Some restaurants paid to have their healthy employees vaccinated against hepatits A. Others benefited from an uneven regulatory approach that allowed at least eight food-service establishments to avoid being named in press releases.
“The restaurant industry is very concerned,” said Patrick Crowley, a public relations consultant who has advised three restaurant operators on the crisis. “Restaurants don’t want employees that are infected and dealing with food or customers. That’s the main concern, to make sure they’re providing a healthy atmosphere for their guests and employees.”
Crowley, a partner in Strategic Advisers LLC, thinks restaurants can survive the ignominy of being linked to hepatits A if they quickly communicate how they’re handling the problem.
“If you show people that you care and you’re taking steps to make sure it doesn’t happen again, then I think you’re going to be OK,” he said.
‘All it did was cost us business'
Try telling that to a business owner branded with the Scarlet H.
Felicity IGA was named in a Nov. 15 Clermont County Public Health press release. It advised “anyone who has eaten food from the deli” between Oct. 31 and Nov. 13 to “monitor for symptoms” including jaundice, nausea and clay-colored stools.
The press released noted “the risk to patrons is extremely low” and the store was working with the health department “to vaccinate their other employees.”
But that didn’t keep IGA customers from threatening lawsuits and calling for a boycott of the store on Facebook. Some customers even blamed the store when the health department ran out of vaccine in a Nov. 16 event at the Felicity Fire Department, said Rose Reifenberger, the store's owner.
“People felt like we had a part in this,” Reifenberger said. “That was the part that bothered me the most, as though there was something we did to cause this.”
Newport Syndicate owner Sharon Forton feels Reifenberger’s pain.
Her business is battling a proposed class-action lawsuit in which newlyweds Jeff and Kameron Slavey allege their guests were exposed to “fear, stress and trauma” when the Northern Kentucky Health Department alerted them that a Newport Syndicate employee was diagnosed with hepatitis A.

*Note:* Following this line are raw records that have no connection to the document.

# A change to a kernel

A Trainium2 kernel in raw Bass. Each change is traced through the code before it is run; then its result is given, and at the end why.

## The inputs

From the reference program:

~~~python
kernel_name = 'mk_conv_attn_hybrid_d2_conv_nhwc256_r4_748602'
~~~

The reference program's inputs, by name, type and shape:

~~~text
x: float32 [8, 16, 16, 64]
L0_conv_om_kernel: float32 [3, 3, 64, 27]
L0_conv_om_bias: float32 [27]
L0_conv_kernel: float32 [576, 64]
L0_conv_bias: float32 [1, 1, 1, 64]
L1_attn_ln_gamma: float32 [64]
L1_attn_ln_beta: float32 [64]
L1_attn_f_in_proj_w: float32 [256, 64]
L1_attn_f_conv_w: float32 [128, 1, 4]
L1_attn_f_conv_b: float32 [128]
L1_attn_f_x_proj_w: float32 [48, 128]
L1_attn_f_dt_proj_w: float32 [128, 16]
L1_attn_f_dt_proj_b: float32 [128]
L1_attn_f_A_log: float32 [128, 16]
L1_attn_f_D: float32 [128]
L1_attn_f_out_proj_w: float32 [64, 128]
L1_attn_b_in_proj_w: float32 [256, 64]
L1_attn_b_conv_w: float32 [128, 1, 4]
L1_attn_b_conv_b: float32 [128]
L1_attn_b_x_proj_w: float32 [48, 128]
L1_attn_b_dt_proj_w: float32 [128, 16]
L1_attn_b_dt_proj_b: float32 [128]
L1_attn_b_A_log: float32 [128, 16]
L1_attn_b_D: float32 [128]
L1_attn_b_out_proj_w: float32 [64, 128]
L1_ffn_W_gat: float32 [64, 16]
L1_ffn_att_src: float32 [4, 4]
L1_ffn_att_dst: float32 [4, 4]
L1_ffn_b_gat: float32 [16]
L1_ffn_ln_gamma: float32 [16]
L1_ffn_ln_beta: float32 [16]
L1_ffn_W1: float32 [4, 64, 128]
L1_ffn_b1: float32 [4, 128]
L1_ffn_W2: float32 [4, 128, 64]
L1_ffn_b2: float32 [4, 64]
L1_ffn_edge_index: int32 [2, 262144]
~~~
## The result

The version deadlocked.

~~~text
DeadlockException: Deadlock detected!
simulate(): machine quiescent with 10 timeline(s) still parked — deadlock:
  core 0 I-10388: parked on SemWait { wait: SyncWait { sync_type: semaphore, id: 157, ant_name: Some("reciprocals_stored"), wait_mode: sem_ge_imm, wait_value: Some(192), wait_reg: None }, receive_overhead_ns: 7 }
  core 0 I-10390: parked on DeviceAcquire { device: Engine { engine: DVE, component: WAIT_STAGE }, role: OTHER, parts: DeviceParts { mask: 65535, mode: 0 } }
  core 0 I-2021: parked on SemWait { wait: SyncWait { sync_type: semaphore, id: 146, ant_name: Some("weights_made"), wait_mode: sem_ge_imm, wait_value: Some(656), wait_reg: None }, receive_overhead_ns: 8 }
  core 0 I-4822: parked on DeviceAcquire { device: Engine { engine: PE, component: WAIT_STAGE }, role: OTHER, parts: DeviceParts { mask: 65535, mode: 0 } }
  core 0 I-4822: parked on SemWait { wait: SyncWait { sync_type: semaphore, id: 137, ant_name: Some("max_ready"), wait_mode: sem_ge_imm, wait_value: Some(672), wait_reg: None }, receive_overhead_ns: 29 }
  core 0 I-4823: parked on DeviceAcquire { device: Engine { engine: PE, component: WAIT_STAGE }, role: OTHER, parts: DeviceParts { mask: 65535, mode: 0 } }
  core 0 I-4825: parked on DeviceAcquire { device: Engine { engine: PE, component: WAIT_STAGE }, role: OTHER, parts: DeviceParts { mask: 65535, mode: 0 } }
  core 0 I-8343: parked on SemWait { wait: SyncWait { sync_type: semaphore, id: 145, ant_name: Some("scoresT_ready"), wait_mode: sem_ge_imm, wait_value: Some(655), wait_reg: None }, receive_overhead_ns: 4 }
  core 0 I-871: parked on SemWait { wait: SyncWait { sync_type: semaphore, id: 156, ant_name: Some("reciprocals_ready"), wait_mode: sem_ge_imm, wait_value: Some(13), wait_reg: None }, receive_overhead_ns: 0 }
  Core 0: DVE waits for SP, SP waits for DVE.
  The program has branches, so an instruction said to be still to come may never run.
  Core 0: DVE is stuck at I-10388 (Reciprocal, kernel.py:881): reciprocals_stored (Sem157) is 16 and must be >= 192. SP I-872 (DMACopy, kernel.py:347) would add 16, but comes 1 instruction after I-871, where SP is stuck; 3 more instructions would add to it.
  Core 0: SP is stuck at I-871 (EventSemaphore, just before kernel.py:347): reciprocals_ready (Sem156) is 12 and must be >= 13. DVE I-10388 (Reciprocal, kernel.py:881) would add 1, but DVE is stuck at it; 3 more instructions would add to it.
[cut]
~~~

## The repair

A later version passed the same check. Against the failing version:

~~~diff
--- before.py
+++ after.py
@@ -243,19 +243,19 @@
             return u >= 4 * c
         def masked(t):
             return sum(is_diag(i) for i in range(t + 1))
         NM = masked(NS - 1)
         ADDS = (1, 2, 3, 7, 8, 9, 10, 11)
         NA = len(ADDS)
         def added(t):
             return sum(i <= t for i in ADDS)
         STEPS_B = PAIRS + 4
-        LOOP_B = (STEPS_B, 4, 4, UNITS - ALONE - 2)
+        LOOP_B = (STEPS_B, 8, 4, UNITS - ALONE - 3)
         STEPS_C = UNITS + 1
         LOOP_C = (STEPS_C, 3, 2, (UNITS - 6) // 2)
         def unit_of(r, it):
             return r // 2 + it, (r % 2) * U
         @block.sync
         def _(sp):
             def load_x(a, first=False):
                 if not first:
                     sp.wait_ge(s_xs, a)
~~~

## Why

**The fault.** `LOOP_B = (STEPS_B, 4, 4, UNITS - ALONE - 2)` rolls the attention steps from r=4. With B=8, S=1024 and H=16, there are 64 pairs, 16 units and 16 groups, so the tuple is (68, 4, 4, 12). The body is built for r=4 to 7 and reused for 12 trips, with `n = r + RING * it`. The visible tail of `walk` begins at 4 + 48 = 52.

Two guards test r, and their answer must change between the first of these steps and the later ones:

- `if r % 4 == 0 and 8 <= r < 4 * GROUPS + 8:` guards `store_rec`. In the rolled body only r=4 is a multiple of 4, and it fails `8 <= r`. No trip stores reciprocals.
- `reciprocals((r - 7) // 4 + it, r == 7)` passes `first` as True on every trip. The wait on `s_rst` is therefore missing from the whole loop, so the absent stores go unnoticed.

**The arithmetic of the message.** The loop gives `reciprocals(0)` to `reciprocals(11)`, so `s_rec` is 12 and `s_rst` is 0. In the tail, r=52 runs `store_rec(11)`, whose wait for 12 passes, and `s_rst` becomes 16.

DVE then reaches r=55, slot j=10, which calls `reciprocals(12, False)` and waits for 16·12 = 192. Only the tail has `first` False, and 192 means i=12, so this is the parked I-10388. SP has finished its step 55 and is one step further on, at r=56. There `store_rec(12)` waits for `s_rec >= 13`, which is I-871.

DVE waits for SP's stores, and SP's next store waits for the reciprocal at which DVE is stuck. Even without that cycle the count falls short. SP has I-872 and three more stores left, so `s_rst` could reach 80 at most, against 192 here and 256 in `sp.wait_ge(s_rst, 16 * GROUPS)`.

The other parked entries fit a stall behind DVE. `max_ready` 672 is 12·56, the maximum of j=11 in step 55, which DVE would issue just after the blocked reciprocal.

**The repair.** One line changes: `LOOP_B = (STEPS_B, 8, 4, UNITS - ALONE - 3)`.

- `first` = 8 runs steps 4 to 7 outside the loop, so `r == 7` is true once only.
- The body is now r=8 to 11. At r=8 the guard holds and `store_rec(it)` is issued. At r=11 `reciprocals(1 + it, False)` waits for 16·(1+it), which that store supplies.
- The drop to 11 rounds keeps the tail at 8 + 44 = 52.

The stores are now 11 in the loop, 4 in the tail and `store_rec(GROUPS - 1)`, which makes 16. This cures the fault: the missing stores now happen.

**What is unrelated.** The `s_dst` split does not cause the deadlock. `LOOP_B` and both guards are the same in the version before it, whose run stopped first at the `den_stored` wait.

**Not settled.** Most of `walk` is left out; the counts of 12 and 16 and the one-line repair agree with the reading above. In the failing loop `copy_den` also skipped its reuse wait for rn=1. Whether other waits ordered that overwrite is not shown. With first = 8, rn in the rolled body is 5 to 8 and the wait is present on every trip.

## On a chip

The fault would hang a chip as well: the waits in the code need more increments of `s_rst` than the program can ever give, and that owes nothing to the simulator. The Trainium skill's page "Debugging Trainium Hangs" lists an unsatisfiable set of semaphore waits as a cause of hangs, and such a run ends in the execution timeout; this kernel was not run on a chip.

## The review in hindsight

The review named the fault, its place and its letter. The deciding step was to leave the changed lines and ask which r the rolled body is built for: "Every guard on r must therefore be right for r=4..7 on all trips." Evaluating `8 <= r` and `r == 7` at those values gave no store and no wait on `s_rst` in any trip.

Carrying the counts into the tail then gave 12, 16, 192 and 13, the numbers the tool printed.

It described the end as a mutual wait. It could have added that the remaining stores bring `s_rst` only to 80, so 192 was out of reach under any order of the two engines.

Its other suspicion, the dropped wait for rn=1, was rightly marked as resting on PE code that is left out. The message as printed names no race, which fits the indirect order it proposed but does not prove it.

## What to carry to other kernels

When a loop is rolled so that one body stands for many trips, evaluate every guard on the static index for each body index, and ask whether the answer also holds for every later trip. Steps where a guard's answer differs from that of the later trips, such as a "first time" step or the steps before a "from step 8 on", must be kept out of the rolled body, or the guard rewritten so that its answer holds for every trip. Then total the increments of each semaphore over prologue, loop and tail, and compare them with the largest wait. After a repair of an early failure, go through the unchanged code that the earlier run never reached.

Campbell County Judge Julie Reinhardt Ward has scheduled a March 15 hearing on a motion to dismiss the case. Attorneys for the Syndicate argue the Slaveys offer no evidence that anyone got sick or was exposed to the virus. They also argue “mere exposure to an illness is not a recognized or compensable injury in Kentucky.”
In a statement to WCPO, Forton said the Syndicate did everything it could to manage the crisis.
“While this employee’s primary work duty was washing dishes, we nevertheless took immediate action to address any potential health risk to our guests and other employees," the statement reads. "Our entire building was sanitized, and the very next day, with Health Department approval, we hosted a breakfast.”
In an interview with WCPO, Forton questioned what was gained by making her employee’s illness a public matter.
“Nobody got sick from here," Forton said. "Nobody got sick that came here. All it did was cost us business.”
Even restaurants that avoided the media spotlight discovered there was a higher cost of doing business in the hepatitis A outbreak of 2018.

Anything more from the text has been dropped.